Finding 2-clubs and, more generally s-clubs, of maximum size, a problem known as Maximum s-Club, has been extensively studied in the literature. Maximum s-Club is NP-hard, for each \(s\geqslant 1\) [5]. Furthermore, the decision version of the problem that asks whether there exists an s-club larger than a given size in a graph of diameter \(s+1\) is NP-complete, for each \(s\geqslant 1\) [4].
Maximum s-Club has also been studied in the parameterzied complexity framework. The problem is fixed-parameter tractable when parameterized by the size of an s-club [9, 30, 42]; the fastest parameterized algorithm has running time \(O(|V|(|V| + |E|) + |V| ((k-2)^k \cdot k! \cdot k^3))\) [42]. Moreover the problem has been studied for structural parameters in chordal graphs and weakly chordal graphs [21, 25]. As for the approximation complexity, Maximum s-Club on an input graph \(G=(V,E)\) is approximable within factor \(|V|^{1/2}\), for every \(s \geqslant 2\) [2] and not approximable within factor \(|V|^{1/2 - \varepsilon }\), for each \(\varepsilon >0 \) and \(s \geqslant 2\), unless \(\textrm{P} =\textrm{NP}\) [2].
Recently, the relaxation approach of s-clubs has been applied to the problem of covering a graph with s-clubs instead of the classical approach that asks for covering a graph with cliques. More precisely, the \(\mathsf {Min~s\text {-}Club~Cover}\) problem asks for a minimum collection \(\{C_1, \ldots , C_h\}\) of subsets of vertices (possibly not disjoint) whose union contains every vertex, and such that every \(C_i\), \(1 \leqslant i \leqslant h\), is an s-club. This problem has been considered in [13], in particular for \(s = 2,3\). The decision version of the problem is NP-complete when it asks whether it is possible to cover a graph with two 3-clubs, and whether is possible to cover a graph with three 2-clubs [13]. \(\mathsf {Min~3\text {-}Club~Cover}\) on an input graph \(G=(V,E)\) has been shown to be not approximable within factor \(|V|^{1-\varepsilon }\), for each \(\varepsilon > 0\), while \(\mathsf {Min~2\text {-}Club~Cover}\) on an input graph \(G=(V,E)\) is approximable within factor \(O(|V|^{1/2} \log ^{3/2}|V|)\) and not approximable within factor \(|V|^{1/2-\varepsilon }\) [13].

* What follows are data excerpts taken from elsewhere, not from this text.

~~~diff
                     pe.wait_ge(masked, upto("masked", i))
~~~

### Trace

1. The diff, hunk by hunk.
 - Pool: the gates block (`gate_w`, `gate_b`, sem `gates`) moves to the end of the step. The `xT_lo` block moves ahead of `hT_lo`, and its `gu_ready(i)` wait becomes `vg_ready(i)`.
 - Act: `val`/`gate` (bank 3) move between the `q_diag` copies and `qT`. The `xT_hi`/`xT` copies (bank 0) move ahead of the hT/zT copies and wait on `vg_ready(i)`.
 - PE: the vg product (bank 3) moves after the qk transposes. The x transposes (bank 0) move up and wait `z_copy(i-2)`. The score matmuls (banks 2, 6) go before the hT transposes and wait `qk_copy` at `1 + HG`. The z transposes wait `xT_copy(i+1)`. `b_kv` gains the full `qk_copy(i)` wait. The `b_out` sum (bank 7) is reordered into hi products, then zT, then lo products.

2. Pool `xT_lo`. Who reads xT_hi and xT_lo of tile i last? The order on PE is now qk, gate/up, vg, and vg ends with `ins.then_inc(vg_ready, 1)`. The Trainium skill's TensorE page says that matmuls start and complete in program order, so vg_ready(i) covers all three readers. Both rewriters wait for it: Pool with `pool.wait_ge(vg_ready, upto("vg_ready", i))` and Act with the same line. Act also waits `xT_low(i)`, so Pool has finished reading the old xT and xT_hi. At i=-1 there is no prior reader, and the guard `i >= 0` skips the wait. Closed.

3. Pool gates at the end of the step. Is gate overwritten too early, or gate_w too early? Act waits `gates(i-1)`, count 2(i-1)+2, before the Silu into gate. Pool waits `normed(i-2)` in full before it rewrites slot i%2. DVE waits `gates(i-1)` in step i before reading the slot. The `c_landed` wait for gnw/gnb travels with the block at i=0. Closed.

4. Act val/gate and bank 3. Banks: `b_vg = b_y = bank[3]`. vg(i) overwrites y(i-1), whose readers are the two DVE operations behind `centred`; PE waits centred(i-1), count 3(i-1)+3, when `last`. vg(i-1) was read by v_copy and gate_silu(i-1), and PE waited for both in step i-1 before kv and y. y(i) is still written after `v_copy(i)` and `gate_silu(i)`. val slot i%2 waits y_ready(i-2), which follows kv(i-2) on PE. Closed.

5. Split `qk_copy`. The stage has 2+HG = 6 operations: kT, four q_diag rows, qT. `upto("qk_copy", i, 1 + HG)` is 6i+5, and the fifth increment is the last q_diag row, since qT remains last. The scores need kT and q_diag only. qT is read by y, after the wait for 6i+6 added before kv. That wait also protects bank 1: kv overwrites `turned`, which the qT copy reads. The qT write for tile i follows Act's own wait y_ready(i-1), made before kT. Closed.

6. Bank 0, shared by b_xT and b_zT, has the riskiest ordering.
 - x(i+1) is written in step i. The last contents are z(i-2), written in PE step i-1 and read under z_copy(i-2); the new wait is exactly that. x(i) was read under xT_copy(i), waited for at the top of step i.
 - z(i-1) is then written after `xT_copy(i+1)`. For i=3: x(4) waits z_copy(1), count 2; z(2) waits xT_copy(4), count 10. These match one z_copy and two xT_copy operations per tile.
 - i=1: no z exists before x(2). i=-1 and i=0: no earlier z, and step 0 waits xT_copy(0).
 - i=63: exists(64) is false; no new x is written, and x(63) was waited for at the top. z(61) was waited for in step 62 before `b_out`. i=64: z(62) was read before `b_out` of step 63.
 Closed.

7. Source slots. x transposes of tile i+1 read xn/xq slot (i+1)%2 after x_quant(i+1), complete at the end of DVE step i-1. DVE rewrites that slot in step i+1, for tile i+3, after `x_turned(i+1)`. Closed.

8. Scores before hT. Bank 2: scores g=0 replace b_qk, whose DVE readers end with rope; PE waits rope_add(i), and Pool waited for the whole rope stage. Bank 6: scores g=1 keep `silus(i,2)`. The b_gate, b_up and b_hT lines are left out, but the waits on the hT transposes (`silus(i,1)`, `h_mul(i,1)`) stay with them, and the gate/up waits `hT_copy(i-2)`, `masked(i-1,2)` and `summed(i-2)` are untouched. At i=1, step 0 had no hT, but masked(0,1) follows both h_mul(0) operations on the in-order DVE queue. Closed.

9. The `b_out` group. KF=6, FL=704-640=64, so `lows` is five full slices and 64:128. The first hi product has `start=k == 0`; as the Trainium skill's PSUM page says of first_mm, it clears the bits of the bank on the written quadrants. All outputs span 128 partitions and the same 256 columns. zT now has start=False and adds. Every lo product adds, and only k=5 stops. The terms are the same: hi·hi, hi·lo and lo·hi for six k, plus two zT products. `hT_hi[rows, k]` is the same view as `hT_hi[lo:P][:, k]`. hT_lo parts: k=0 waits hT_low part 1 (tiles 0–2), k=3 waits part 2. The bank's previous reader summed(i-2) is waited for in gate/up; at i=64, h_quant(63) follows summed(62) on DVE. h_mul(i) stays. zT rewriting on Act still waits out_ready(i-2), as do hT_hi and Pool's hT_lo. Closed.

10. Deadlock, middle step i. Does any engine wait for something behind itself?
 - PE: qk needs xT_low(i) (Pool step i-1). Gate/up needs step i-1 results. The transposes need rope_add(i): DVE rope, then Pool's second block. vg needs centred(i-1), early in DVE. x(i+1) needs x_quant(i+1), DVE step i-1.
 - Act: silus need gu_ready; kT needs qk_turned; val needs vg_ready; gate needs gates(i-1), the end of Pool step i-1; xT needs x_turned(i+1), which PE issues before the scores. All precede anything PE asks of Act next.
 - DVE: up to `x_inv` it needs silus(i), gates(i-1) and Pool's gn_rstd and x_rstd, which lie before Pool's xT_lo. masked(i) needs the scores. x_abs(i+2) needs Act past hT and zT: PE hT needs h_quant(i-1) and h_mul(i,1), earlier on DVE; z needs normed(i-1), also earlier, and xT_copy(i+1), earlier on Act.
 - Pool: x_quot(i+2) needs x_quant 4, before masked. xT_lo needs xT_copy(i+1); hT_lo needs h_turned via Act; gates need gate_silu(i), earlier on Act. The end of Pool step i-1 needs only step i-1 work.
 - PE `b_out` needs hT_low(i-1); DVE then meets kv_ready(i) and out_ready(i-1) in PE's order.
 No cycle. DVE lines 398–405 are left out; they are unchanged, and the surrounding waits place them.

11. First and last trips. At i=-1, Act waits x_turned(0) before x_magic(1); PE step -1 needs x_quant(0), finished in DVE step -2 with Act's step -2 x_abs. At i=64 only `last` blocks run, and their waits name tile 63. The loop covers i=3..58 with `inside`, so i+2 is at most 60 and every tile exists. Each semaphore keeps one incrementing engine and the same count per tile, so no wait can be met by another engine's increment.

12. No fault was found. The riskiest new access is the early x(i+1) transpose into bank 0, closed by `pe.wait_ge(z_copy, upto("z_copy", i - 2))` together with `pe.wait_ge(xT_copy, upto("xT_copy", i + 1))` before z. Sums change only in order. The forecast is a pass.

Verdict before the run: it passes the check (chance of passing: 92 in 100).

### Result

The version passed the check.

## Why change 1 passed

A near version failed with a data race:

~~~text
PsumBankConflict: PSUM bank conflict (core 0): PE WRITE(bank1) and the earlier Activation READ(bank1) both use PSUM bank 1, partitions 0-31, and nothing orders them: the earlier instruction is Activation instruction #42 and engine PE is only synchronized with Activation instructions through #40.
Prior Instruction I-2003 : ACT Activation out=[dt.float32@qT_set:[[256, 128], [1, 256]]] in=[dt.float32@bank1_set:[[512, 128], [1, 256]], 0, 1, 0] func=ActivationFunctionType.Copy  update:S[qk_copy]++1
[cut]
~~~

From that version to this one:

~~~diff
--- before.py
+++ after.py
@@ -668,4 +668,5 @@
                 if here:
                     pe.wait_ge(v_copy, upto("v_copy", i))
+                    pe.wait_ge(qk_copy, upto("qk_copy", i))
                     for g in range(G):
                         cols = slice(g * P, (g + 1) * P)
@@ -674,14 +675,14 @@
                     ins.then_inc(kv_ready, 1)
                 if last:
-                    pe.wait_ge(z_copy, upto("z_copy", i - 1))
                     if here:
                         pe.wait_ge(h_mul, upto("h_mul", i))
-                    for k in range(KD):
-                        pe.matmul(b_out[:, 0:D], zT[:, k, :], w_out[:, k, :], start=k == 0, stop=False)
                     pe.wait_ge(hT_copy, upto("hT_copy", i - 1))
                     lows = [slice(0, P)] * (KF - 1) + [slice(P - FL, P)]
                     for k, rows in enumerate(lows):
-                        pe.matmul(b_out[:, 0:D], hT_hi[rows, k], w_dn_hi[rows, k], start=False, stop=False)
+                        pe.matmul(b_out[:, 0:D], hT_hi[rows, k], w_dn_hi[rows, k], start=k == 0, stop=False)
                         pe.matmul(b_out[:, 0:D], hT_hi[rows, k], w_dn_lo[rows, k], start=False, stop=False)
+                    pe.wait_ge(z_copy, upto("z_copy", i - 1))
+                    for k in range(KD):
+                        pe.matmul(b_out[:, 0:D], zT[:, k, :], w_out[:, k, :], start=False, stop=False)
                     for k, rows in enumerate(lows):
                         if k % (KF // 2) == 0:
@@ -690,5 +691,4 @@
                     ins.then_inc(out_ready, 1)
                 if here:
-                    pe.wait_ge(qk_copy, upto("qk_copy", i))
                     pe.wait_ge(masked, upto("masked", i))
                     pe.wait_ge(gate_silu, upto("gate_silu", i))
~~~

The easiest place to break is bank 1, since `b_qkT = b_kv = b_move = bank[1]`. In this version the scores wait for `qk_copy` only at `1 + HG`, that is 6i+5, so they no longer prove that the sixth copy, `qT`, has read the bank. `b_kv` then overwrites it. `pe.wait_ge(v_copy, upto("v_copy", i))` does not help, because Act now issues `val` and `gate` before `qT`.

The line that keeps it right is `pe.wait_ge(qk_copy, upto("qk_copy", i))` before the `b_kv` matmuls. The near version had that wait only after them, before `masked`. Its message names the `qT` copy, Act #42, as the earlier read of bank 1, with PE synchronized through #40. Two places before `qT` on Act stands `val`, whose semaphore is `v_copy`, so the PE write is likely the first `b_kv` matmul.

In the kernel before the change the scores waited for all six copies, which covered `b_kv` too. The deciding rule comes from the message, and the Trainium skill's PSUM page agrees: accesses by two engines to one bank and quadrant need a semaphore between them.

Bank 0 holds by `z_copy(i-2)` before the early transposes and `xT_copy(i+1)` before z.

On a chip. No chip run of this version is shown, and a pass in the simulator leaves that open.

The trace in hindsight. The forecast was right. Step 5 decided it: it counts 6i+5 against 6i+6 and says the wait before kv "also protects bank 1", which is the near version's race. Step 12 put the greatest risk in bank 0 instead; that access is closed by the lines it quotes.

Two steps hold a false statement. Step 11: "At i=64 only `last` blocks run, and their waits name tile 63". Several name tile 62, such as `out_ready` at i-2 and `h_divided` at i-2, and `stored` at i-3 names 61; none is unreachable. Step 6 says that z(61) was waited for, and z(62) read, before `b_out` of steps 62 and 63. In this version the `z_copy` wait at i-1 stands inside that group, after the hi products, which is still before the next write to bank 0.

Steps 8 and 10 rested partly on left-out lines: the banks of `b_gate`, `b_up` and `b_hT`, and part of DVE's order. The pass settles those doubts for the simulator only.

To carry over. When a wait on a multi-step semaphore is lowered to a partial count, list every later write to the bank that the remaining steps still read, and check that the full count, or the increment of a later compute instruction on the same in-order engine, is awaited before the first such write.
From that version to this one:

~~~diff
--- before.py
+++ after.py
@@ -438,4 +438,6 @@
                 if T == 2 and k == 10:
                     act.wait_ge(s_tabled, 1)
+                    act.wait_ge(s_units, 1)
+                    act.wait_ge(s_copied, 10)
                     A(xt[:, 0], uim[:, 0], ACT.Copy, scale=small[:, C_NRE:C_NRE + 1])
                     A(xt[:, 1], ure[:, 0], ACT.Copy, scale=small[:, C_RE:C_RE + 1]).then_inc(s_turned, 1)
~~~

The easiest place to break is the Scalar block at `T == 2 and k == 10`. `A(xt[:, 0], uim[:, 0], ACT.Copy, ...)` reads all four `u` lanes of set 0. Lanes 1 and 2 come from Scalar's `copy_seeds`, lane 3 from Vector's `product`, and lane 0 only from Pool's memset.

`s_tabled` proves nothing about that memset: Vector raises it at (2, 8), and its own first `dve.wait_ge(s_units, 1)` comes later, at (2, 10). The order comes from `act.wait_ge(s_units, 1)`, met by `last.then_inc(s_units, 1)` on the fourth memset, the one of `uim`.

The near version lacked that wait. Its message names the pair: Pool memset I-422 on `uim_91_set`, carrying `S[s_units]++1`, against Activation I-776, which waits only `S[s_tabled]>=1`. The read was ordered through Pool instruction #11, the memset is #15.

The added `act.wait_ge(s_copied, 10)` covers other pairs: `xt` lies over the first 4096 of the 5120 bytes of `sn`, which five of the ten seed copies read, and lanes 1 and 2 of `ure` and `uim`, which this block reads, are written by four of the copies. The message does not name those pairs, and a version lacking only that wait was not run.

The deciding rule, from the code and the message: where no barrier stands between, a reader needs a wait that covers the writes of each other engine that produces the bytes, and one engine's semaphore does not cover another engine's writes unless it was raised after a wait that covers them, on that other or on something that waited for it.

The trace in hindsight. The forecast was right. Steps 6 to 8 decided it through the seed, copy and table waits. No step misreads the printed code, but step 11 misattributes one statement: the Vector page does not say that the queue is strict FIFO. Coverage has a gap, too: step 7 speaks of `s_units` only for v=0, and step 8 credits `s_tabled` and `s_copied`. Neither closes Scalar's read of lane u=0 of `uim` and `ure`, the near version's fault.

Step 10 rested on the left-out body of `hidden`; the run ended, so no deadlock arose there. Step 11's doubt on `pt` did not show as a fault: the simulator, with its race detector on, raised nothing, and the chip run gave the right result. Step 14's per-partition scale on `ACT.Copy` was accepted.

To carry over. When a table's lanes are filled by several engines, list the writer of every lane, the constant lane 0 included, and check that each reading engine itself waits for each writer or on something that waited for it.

Another combinatorial problem recently introduced that considers s-club as a model of cohesive subgraph asks for a set of at most r disjoint s-clubs, each one of size at least \(t \geqslant 2\), that covers the maximum number of vertices of a graph [14, 45]. Notice that in this case the s-clubs must be disjoint and are not constrained to cover the whole graph. This problem is NP-hard [14, 45] and fixed-parameter tractable when parameterized by the number of covered vertices [14].
In this paper, we present results on the complexity of \(\mathsf {Min~2\text {-}Club~Cover}\). In Sect. 3 we answer an open question on the decision version of \(\mathsf {Min~2\text {-}Club~Cover}\) that asks if it is possible to cover a graph with at most two 2-clubs, and we prove that it is not only NP-hard, but W[1]-hard even when parameterized by the parameter “distance to 2-club”. Notice that, in contrast, the decision problem that asks if it is possible to cover a graph with two cliques is in P. Our hardness result is obtained showing the W[1]-hardness when parameterized by k of an intermediate problem, called Steiner-2-Club (that may be of independent interest). Then, we consider the complexity of \(\mathsf {Min~2\text {-}Club~Cover}\) on some graph classes. In Sect. 4 we prove that \(\mathsf {Min~2\text {-}Club~Cover}\) is NP-hard on subcubic planar graphs. In Sect. 5 we prove that \(\mathsf {Min~2\text {-}Club~Cover}\) on a bipartite graph \(G=(V,E)\) is W[2]-hard when parameterized by the number of 2-clubs in a solution and not approximable within factor \(\Omega (\log (|V|))\). Finally, we prove in Sect. 6 that \(\mathsf {Min~2\text {-}Club~Cover}\) is fixed-parameter tractable on graphs having bounded treewidth. We start in Sect. 2 by giving some definitions and by defining formally the \(\mathsf {Min~2\text {-}Club~Cover}\) problem.
2 Preliminaries
Given a graph \(G=(V,E)\) and a subset \(W \subseteq V\), we denote by G[W] the subgraph of G induced by W. Given two disjoint subsets \(X, Y \subseteq V\), we say that X and Y are fully adjacent if, for every \(x \in X, y \in Y\), it holds that \(xy \in E\). Given two vertices \(u, v \in V\), the distance between u and v in G, denoted by \(d_G(u,v)\), is the number of edges on a shortest path from u to v. The diameter of a graph \(G=(V,E)\) is the maximum distance between two vertices of V. Given a graph \(G=(V,E)\) and a vertex \(v \in V\), we denote by \(N_G(v)\) the set of neighbors of v, that is \(N_G(v)= \{u: \{v,u\} \in E \}\). We denote \(N_G[v] = N_G(v) \cup \{v\}\). If G is understood, we may drop the G subscript. For a vertex v of G, let \(N^2(v) = N(v) \cup \bigcup _{u \in N(v)} N(u)\), i.e. the neighbors of v plus the neighbors of neighbors of v. We also use \(N^2[v] = N^2(v) \cup \{v\}\) (notice that \(N^2[v] = N^2(v)\) unless v is an isolated vertex). Given a set \(V' \subseteq V\), define \(N(V') = \{ u: \{v,u\} \in E, v \in V' \} {\setminus } V'\).
Definition 1
Given a graph \(G=(V,E)\), a subset \(V' \subseteq V\), such that \(G[V']\) has diameter at most 2, is a 2-club.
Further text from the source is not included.